TASK DETAILS → What is the number of lines in the material below that include the word "start"? Write that number and nothing more.

WORKING DATA →
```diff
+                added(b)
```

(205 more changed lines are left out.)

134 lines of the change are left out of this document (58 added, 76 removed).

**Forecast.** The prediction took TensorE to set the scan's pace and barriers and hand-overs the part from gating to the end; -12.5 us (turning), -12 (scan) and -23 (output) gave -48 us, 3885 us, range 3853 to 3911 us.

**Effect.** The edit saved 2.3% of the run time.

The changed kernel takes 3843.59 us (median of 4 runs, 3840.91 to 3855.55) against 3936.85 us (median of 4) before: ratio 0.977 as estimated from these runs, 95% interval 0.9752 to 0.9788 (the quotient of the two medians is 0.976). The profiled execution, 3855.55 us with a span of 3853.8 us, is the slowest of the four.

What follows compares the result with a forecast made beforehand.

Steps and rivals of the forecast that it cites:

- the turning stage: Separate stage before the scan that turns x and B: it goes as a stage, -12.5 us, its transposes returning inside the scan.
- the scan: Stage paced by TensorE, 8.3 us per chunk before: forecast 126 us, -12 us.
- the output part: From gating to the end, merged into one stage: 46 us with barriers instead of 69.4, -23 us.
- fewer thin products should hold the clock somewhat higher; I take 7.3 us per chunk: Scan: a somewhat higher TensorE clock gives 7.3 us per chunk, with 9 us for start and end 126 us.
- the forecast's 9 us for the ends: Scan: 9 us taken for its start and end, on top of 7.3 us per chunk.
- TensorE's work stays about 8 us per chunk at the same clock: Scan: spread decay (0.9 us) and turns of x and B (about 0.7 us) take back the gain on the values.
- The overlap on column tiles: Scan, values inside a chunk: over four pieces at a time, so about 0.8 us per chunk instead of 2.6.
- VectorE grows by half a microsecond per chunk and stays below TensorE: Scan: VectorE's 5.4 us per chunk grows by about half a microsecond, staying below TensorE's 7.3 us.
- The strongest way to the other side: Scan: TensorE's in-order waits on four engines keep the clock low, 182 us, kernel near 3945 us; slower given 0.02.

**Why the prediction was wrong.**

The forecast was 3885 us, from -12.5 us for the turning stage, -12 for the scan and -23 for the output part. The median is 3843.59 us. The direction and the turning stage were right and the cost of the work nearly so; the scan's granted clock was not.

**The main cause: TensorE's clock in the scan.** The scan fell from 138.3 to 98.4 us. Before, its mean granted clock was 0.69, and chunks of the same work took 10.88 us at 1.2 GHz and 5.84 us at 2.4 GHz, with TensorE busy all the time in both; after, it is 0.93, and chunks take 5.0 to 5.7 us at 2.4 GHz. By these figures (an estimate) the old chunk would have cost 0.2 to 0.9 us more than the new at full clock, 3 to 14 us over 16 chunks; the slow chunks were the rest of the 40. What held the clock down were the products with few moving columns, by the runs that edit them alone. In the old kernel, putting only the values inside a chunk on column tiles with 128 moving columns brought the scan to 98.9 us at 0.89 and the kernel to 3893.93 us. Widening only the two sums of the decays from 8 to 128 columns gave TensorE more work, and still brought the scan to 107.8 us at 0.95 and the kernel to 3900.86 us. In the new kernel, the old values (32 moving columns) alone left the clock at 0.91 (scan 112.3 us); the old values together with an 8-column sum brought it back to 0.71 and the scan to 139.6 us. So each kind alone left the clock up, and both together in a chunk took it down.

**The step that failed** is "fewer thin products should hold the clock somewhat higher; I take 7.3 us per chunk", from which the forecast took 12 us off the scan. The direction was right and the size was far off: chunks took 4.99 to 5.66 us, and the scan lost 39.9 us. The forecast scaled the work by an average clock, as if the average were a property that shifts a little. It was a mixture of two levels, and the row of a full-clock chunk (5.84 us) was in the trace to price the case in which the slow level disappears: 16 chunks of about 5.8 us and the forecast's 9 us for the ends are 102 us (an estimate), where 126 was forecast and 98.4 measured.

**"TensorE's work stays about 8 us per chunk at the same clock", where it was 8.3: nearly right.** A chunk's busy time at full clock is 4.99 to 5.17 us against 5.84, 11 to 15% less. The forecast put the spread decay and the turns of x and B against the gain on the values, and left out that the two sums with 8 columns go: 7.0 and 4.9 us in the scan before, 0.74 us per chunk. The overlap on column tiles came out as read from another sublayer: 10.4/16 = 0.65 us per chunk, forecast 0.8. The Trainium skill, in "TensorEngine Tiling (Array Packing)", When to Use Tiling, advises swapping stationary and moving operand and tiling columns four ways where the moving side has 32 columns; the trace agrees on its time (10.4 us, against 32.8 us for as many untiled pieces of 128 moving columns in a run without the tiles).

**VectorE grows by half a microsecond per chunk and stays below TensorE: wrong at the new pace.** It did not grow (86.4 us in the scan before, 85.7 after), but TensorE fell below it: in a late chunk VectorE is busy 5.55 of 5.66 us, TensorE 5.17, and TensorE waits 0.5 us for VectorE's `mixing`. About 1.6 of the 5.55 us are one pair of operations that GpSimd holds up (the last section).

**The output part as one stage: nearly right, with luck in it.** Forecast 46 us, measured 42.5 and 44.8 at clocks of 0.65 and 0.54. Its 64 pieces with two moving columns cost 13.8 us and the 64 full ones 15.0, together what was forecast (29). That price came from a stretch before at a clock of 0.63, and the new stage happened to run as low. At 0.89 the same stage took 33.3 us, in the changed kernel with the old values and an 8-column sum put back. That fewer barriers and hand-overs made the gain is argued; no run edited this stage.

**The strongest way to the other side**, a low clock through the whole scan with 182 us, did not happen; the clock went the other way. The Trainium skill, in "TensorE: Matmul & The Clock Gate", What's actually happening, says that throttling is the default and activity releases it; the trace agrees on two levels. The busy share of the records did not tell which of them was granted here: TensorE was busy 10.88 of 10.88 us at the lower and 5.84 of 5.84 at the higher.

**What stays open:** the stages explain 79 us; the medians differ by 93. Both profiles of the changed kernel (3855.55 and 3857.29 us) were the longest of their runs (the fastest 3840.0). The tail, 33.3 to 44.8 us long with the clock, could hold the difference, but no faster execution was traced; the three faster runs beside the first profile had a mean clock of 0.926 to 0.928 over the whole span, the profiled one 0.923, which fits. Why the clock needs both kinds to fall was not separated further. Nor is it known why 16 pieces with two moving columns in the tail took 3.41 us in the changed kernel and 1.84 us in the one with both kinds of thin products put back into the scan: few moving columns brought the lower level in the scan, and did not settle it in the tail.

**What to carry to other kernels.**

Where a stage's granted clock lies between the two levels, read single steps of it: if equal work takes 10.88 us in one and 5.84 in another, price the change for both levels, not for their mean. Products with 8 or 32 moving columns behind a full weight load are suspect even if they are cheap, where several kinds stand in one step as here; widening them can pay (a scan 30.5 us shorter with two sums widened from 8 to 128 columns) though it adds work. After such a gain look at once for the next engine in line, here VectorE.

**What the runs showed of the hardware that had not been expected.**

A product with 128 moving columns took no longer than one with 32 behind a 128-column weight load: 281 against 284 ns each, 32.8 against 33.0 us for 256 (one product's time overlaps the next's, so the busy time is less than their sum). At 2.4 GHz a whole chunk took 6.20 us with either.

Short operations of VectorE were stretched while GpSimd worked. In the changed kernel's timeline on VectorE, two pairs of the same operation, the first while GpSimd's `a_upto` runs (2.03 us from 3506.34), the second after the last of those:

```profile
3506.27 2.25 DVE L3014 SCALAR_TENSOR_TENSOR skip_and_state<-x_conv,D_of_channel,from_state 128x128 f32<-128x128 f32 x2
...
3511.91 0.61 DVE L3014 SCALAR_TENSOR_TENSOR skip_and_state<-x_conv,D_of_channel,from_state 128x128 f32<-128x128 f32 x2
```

RESULT FOR THIS TASK → 2